Structure activity relationship of brassinosteroids in cabbage

structure activity relationship of brassinosteroids in cabbage

PDF | Brassinosteroids are new and unique class of plant growth regulators that constitutes the sixth class of tinct from systemic acquired resistance (SAR) and and peroxidase activity in excised red cabbage. (Brassica. Cabbage Brassica campestris var. pekinensis. It has been . brassinosteroids and their structure activity relationship in the green alga Chlorella vulgaris. The optimal structure for highest BR activity normally is that found in BL, Effects of brassinosteroid on cell division and colony formation of Chinese cabbage.

This compound suffers dehydrogenation to 5-dehydroepisterol and hydrogenation to methylenecholesterol Isomerization of the D24 28 double bond to D24 25 produces methyldesmosterolthat is reduced to campesterol Oxidation of this sterol to 24R methylcholestenone is followed by saturation of the olefinic double bond to 24R -methyl-5a-cholestanone and reduction of the carbonylic function for campestanol 88 production.

structure activity relationship of brassinosteroids in cabbage

The 14a-demethylation of obtusifoliol 95 to 4a-methyl-5a-ergosta-8,14,24 28 -trien-3b-ol 96 is encoded by a CYP51 enzyme steroid 14a-demethylase and Arabidopsis antisense AtCYP51 transgenic plants showed dwarfism during early development, slow growth during maturation, a high obtusifoliol 95 content but did not show phytosterol deficiency Kushiro et al. In the Arabidopsis fackel mutant seedlings was observed a high content of 96 and D8,unsaturated sterols was observed, and the wild phenotype was not rescued by brassinosteroid application, indicating the blockage of the conversion of 96 to 4a-methylfecosterol 97; Jang et al.

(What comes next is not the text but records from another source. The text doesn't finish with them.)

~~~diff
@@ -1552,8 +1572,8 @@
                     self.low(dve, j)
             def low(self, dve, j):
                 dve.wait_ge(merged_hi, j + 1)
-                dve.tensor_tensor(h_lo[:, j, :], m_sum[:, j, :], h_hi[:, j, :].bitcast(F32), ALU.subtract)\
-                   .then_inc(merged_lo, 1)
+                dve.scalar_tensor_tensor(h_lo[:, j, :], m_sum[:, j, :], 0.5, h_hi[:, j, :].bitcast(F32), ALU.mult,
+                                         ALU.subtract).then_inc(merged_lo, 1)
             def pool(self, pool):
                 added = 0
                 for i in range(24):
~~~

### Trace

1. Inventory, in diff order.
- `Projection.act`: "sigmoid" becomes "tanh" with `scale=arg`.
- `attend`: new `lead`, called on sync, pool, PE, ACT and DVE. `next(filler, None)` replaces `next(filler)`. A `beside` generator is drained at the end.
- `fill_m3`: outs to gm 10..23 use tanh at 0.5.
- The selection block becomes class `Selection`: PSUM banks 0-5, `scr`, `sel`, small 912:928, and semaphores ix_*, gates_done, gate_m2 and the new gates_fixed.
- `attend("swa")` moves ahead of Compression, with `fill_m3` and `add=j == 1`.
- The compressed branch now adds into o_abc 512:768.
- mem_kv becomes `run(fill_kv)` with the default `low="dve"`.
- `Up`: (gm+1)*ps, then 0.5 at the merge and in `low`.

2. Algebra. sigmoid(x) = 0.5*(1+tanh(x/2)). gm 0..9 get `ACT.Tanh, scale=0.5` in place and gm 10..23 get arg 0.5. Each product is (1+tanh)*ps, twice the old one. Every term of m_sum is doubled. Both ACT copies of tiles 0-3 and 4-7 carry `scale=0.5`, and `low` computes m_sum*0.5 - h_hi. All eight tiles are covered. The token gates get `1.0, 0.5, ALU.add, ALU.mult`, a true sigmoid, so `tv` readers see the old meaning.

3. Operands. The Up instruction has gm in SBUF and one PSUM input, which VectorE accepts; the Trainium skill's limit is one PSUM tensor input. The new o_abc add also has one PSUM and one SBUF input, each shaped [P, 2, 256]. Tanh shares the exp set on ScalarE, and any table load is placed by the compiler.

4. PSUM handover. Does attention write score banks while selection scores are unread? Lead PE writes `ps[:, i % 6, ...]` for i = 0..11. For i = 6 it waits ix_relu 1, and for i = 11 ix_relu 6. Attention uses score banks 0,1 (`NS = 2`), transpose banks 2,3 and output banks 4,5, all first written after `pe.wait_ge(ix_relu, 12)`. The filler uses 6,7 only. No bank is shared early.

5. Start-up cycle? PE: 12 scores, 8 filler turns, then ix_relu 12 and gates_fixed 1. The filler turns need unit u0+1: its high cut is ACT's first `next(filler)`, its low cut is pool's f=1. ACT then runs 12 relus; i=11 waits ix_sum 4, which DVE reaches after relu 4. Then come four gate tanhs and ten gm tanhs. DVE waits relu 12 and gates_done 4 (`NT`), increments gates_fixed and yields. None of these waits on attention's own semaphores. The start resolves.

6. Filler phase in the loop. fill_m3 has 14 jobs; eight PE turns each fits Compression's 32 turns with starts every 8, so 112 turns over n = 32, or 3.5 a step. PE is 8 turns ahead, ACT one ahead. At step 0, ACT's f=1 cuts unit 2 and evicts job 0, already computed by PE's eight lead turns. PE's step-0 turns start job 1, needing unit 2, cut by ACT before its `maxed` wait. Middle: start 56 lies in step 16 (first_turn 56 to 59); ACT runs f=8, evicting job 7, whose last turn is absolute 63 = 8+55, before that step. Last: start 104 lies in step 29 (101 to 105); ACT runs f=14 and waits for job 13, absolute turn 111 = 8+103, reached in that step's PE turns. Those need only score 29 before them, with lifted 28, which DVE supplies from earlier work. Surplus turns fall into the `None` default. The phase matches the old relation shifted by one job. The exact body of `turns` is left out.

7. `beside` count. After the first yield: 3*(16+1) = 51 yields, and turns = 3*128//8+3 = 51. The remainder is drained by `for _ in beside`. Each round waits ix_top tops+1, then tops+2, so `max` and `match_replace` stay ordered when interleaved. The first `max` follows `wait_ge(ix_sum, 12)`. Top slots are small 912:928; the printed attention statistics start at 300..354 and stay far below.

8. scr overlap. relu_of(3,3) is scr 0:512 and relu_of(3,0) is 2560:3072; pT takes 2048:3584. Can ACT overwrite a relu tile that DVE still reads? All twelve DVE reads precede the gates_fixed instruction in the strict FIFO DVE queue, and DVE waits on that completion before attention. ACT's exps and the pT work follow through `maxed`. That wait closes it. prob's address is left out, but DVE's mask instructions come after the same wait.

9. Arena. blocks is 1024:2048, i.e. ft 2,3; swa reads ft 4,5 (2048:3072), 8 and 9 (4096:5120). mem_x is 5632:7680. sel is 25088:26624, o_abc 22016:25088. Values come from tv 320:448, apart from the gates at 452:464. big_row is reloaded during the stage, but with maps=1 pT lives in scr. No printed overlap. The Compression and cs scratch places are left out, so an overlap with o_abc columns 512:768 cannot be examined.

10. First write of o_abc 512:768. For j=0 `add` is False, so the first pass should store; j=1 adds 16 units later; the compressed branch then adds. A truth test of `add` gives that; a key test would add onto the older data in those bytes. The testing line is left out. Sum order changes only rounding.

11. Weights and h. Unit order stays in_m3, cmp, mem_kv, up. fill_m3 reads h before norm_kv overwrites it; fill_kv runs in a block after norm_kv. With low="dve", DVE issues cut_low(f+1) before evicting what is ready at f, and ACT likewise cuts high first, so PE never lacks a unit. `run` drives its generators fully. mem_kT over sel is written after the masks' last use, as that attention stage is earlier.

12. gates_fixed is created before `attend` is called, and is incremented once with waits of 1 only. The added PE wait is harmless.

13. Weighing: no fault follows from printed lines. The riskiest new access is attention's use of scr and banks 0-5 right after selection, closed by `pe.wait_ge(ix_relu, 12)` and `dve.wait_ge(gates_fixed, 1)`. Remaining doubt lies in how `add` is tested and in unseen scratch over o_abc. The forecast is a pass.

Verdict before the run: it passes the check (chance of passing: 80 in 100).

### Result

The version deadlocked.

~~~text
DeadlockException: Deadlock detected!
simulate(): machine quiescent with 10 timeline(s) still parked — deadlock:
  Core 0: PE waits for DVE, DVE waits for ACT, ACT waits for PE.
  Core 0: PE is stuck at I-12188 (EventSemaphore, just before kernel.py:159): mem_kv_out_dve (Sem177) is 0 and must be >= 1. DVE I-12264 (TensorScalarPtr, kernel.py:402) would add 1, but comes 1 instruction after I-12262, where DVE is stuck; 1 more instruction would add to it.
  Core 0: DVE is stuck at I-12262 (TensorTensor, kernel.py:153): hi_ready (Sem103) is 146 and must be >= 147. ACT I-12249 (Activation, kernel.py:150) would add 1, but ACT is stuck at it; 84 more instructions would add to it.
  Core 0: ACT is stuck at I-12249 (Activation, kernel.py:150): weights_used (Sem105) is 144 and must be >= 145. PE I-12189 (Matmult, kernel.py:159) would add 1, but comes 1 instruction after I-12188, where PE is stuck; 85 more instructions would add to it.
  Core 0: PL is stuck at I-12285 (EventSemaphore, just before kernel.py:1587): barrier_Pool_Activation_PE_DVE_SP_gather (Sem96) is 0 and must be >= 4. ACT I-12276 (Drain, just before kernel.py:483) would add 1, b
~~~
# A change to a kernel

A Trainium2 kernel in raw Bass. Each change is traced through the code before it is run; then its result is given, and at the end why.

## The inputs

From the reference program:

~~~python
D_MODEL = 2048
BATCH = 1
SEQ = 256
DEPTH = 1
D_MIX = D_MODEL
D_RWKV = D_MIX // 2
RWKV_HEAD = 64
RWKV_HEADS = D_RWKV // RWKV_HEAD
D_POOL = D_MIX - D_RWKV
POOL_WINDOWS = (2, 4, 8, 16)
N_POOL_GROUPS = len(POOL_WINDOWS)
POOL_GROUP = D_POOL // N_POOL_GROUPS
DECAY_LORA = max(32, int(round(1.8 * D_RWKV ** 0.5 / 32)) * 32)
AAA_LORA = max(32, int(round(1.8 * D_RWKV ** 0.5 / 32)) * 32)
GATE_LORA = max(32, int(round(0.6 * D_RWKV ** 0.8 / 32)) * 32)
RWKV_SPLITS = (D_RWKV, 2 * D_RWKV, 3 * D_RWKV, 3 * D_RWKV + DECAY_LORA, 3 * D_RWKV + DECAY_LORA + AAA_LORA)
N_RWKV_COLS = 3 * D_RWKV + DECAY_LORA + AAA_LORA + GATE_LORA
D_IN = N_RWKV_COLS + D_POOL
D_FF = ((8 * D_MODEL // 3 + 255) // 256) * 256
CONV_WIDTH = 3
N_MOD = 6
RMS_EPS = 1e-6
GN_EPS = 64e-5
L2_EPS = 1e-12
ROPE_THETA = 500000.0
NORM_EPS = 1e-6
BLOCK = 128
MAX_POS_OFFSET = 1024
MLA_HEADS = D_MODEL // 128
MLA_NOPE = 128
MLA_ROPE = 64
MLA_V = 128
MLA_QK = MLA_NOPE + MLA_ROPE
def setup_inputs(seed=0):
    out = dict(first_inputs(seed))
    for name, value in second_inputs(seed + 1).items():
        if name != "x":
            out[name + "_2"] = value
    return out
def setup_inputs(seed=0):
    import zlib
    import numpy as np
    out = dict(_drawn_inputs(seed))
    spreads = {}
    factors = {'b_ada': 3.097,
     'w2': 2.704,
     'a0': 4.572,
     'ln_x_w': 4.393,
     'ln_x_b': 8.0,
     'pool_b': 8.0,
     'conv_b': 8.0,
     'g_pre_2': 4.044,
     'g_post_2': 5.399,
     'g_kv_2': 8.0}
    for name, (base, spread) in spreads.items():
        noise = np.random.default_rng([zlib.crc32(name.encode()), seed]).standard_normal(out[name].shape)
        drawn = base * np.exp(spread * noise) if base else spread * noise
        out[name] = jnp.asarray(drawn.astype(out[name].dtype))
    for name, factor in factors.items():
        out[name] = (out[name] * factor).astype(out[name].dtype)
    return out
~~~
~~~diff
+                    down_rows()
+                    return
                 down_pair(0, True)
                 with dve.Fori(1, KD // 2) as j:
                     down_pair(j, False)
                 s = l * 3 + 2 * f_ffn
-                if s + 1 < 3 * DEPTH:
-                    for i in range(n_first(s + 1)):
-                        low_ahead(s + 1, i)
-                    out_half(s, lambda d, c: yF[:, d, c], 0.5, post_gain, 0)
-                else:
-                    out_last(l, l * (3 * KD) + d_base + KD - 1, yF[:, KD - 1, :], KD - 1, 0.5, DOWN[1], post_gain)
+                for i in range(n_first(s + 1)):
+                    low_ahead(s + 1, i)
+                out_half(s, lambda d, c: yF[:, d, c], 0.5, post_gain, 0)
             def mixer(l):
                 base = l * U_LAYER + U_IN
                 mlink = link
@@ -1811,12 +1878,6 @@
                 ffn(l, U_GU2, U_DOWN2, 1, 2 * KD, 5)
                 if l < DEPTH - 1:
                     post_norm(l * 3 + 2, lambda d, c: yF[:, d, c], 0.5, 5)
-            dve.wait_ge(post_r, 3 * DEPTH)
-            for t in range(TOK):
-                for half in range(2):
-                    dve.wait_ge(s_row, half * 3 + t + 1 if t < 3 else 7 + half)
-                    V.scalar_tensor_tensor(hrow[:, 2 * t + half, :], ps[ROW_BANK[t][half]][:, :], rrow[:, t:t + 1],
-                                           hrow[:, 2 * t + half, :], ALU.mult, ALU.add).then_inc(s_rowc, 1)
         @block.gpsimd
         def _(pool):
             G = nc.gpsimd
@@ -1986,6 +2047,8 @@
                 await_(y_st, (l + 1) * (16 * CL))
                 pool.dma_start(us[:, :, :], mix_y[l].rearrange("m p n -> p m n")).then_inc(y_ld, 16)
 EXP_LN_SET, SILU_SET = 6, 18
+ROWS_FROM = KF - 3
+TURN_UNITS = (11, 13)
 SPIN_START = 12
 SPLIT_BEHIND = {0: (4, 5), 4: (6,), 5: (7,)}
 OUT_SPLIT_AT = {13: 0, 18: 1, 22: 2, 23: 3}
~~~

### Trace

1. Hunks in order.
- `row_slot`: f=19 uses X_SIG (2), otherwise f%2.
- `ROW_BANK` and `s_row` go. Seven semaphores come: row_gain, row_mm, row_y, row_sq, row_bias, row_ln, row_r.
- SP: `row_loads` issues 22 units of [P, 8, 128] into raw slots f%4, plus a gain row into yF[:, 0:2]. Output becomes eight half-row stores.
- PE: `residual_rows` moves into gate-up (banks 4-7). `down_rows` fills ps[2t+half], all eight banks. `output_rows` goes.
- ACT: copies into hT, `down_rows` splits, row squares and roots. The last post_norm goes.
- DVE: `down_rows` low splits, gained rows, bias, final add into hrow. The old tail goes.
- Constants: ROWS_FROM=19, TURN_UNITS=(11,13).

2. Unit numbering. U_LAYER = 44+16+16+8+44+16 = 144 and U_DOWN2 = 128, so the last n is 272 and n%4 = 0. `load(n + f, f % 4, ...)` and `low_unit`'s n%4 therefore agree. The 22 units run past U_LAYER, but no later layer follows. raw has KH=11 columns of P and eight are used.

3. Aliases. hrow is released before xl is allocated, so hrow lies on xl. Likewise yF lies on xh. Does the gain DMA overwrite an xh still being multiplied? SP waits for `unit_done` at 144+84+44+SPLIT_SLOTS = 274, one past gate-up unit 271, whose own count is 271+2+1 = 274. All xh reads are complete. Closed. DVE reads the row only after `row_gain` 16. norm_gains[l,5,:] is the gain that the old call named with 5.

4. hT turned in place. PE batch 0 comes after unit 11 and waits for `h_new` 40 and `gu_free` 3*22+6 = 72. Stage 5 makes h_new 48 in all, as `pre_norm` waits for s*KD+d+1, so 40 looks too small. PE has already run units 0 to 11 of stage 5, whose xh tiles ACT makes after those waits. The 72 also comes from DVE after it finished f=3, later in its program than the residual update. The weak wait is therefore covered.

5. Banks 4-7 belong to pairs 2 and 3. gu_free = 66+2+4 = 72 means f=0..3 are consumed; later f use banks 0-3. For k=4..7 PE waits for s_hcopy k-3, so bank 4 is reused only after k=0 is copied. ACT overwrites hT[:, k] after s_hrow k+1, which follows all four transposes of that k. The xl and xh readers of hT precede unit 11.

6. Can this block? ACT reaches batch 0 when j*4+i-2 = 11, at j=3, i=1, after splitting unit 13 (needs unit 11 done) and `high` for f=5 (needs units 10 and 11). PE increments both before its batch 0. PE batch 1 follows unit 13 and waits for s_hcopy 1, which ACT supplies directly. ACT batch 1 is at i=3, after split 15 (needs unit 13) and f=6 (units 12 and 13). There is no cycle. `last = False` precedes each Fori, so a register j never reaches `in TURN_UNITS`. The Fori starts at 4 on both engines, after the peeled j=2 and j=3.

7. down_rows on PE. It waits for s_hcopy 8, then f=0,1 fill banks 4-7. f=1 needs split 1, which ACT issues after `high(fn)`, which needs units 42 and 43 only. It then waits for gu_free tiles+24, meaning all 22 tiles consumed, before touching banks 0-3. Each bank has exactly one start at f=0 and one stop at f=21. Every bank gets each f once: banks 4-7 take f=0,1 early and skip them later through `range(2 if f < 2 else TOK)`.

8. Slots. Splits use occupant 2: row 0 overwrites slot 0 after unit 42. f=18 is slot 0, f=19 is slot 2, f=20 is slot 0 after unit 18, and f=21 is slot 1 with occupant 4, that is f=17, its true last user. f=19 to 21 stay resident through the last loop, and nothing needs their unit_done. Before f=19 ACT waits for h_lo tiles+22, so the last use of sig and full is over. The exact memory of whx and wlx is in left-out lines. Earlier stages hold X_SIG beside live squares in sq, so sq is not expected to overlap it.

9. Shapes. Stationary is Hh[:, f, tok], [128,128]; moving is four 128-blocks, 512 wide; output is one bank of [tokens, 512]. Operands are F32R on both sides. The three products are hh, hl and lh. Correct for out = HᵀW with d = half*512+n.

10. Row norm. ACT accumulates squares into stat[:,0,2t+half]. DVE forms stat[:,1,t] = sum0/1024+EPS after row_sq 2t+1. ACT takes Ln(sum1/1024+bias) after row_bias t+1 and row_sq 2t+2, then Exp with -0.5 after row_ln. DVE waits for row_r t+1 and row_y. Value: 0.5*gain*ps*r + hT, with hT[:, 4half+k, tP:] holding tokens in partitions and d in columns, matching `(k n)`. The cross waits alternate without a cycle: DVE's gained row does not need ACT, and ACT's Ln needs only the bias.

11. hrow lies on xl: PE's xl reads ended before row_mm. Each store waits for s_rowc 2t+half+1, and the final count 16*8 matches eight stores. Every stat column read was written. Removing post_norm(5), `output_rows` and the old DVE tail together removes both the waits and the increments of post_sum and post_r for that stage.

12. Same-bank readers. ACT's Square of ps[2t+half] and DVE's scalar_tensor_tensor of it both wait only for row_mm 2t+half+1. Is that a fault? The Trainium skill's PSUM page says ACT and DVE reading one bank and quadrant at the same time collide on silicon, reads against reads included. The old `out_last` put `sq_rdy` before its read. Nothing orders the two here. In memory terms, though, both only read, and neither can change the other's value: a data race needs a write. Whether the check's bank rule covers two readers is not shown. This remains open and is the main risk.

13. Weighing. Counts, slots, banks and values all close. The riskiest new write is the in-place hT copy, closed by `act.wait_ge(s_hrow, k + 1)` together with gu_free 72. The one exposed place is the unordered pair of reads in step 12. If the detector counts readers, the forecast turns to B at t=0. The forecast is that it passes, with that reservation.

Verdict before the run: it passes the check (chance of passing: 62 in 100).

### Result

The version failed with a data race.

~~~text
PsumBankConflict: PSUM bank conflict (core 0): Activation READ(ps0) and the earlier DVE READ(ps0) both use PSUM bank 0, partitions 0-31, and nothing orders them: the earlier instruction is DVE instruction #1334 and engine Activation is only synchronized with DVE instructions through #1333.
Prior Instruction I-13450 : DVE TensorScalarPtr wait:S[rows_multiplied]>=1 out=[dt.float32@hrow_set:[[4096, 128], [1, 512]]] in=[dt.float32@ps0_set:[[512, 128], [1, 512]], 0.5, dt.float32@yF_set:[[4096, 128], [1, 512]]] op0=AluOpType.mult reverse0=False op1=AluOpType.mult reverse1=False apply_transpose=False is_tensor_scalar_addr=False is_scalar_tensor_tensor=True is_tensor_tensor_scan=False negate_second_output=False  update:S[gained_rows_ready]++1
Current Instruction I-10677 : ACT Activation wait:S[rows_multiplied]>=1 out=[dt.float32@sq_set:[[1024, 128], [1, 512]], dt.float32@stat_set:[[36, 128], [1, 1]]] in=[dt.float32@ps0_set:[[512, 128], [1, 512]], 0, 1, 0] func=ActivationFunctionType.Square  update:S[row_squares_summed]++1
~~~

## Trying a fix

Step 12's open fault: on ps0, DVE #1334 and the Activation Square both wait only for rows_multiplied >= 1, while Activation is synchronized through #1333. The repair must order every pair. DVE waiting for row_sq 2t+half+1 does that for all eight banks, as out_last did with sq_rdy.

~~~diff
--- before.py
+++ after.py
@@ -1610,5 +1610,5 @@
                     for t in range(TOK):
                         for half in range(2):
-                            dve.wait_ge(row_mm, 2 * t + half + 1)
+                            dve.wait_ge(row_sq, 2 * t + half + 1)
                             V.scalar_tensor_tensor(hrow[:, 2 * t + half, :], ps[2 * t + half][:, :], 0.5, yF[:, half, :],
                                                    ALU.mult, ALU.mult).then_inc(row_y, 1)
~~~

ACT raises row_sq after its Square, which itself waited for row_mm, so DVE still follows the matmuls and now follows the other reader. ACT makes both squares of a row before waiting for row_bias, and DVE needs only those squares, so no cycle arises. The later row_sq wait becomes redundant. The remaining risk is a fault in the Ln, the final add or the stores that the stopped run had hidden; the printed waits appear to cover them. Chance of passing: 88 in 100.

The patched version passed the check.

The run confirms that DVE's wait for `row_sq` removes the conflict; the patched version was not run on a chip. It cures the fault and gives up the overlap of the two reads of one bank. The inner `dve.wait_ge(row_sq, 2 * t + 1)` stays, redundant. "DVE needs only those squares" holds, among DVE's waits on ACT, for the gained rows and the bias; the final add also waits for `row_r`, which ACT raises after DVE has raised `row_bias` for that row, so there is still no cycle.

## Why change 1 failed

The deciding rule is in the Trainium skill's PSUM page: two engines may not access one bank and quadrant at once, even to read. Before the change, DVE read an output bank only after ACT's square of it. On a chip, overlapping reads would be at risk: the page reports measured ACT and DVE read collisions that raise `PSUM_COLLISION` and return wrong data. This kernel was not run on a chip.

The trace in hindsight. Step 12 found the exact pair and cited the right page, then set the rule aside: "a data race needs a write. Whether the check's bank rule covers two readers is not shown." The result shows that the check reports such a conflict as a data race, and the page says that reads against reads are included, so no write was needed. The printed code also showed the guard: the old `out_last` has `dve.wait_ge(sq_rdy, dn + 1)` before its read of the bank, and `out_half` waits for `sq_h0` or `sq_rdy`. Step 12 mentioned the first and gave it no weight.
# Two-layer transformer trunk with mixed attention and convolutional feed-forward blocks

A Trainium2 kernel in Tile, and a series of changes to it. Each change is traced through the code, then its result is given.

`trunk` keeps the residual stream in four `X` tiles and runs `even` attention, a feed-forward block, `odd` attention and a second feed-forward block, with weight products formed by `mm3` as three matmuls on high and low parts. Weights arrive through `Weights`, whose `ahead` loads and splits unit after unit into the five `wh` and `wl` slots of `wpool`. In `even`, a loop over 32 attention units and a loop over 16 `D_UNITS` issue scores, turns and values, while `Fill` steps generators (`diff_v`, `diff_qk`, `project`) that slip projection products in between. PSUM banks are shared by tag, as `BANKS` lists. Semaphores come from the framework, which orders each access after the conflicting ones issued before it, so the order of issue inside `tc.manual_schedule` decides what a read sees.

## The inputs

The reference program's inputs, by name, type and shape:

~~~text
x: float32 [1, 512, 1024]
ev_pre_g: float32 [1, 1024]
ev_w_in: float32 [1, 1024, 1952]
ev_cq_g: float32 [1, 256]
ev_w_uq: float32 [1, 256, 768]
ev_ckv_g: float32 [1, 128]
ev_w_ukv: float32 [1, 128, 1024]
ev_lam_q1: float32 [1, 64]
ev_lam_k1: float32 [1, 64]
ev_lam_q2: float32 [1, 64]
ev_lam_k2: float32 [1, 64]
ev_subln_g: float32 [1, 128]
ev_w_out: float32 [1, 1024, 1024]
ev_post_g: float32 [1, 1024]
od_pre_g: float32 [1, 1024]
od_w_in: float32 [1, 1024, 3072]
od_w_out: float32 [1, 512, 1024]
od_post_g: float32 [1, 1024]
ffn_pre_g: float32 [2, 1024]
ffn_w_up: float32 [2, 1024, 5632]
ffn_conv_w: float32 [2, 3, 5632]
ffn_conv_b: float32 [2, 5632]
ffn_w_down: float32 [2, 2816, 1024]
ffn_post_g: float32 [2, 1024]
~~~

Two Arabidopsis mutants, dwf7 and ste1, were recognized to be unable to perform the conversion of episterol 99 to 5-dehydroepisteroland a third one, dwf5, is blocked in the conversion of 5-dehydroepisterol to methylenecholesterol The Arabidopsis dwf1 mutant is defective in the conversion of the last compound to campesterol The mutants dim and cbb1 are defective in the conversion of methyldesmosterol to campesterol The Arabidopsis mutants det2 and dwf6 are defective in the reduction of 24R methylcholestenone to 24R -methyl-5a-cholestanone The blocked biosynthetic step in the garden pea lkb mutant is the conversion of methylenecholesterol to campesterol 87; Nomura et al.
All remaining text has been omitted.